In any process of change, long-held biases among colleagues can slow down acceptance and adoption. Science knows why: When someone has a long-held belief, they are unlikely to accept information that contradicts that belief. We're all vulnerable to this.
For example, one nursing department routinely used the wrong disinfectant for a surgical procedure, and this was only discovered after many incorrect applications. When asked why they used it, they were confident that they were using the correct disinfectant because, “It’s what’s provided for us.” When the purchasing department was asked why they’d provided the (wrong) disinfectant, their response was, “That’s what the nurses request.”
This was a circular problem in which both parties were so sure of their correctness that neither perceived the possibility of a problem, much less that they had created it.
It’s difficult, but not impossible, to move people beyond their long-held biases. To do so, you must first know that a bias exists. Marching into the boardroom and declaring a brand-new process before knowing everyone’s bias is a sure-fire way to lose at the start. When an opportunity for change presents itself, first take the time to understand who within your organization needs to be on board for success. Then meet with each of these people one-on-one.
At first, don’t attempt to introduce a solution.

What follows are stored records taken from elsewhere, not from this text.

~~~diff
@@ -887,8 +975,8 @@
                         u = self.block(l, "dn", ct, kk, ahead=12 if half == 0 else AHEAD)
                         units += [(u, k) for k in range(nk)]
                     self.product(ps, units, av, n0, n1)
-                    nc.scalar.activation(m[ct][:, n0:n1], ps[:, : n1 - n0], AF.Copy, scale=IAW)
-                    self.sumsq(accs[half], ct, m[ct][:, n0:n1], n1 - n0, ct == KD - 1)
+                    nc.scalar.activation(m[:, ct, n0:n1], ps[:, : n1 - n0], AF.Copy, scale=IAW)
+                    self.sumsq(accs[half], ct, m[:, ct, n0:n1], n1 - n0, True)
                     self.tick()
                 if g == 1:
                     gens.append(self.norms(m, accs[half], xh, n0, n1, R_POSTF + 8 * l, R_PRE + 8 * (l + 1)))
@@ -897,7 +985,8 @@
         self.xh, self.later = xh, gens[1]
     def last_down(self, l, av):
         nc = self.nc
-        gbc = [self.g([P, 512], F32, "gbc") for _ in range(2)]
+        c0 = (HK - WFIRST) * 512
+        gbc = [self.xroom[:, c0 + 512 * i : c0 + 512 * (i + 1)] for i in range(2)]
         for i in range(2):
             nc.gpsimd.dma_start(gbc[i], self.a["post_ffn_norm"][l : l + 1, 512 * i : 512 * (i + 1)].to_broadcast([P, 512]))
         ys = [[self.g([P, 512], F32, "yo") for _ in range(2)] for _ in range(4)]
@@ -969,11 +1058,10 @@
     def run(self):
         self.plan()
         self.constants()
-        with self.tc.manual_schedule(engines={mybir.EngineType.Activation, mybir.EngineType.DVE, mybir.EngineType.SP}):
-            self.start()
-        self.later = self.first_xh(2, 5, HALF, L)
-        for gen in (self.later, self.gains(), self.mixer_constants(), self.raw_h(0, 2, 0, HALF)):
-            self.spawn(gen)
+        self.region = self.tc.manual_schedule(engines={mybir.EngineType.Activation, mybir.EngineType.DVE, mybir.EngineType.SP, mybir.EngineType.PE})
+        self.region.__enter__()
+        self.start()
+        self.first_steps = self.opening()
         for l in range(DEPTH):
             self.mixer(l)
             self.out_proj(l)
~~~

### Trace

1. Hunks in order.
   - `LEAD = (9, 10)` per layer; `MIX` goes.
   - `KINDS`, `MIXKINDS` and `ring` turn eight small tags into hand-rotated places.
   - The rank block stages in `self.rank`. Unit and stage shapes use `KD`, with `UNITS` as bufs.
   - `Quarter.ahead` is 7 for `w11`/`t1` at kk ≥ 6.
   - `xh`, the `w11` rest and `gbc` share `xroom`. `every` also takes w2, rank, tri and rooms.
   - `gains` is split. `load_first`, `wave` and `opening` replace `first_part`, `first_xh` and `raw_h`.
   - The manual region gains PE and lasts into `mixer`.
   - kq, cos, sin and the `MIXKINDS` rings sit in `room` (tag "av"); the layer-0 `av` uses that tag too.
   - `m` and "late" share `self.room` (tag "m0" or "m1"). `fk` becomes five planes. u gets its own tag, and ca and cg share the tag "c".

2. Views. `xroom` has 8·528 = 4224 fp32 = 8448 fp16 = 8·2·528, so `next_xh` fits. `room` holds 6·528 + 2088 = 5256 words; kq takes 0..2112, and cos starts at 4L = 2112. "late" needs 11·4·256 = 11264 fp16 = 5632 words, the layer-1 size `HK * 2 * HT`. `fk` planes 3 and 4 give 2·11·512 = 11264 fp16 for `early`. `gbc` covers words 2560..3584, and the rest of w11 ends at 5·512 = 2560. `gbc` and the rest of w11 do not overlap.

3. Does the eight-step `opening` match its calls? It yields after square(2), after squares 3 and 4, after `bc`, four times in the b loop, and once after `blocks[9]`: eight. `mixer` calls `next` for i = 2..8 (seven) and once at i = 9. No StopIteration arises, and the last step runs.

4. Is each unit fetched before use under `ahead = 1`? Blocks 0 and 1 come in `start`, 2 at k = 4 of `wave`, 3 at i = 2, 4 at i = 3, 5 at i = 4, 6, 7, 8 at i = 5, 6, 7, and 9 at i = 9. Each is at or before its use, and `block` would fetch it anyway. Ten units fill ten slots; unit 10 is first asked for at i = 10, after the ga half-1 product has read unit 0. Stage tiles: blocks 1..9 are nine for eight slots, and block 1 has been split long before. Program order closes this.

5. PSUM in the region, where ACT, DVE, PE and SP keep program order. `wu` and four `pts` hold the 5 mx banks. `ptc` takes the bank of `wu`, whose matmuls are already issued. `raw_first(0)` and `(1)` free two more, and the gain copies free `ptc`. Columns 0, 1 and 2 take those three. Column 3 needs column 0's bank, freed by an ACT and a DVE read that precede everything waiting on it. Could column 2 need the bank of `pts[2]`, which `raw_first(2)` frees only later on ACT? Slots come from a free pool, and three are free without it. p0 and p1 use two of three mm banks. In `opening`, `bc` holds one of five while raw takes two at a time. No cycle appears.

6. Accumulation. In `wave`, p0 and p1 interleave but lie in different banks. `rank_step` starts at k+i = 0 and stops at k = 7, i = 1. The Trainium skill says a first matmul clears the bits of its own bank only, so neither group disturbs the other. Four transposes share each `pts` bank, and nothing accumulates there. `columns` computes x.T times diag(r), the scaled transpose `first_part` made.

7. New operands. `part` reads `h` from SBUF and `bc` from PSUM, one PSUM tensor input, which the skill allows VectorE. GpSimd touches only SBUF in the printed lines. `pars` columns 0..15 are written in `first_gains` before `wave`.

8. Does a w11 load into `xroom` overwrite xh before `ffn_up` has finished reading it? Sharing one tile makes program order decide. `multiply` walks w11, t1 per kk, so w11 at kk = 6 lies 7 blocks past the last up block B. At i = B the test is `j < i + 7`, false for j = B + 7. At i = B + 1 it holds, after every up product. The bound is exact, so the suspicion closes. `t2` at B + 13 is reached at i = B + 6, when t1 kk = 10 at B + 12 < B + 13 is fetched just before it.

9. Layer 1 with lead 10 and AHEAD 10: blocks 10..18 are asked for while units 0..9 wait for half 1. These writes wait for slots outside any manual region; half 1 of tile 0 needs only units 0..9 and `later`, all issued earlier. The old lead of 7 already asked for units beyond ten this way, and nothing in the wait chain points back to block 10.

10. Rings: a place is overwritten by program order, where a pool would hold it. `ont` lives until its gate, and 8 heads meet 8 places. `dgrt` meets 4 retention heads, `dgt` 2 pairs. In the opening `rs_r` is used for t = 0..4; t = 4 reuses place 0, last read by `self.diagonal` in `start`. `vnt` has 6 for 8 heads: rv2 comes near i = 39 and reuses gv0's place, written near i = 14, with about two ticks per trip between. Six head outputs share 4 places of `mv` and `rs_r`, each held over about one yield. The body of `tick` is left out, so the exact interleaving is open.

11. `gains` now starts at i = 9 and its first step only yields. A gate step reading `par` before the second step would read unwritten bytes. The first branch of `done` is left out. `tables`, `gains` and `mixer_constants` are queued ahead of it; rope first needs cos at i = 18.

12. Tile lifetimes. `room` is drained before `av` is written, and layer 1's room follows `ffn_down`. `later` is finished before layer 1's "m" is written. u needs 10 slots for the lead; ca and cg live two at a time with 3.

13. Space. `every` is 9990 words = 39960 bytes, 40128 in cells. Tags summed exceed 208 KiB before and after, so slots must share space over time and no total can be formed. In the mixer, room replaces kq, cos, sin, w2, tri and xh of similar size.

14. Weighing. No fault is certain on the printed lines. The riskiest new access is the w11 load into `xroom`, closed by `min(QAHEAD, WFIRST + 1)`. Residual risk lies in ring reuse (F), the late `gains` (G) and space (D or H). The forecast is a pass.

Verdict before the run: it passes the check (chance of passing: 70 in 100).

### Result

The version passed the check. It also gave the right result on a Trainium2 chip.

Instead, take the time to understand each person’s perspective on the issue. Learn what a “personal win” would be for that individual, and when you’re ready to bring your solution, make sure you’ve addressed each person’s bias and personal win within your presentation.
One helpful framework common in healthcare is SBAR: Situation, Background, Assessment, Recommendation. Using SBAR is a simple and standardized way to present an idea and your proposed solution. Here’s an example:
Situation: Patients are complaining about wait times in the emergency department.
Background: The emergency department is temporarily understaffed while two new physicians are being hired.
Assessment: Wait times are indeed up by 10-20 minutes at peak traffic hours of 9 p.m. to midnight.
Recommendation: Train the ED reception staff to set realistic expectations with patients about wait times. Have staff round in the waiting room every 15 minutes to remind patients of their importance and update them about admittance timing.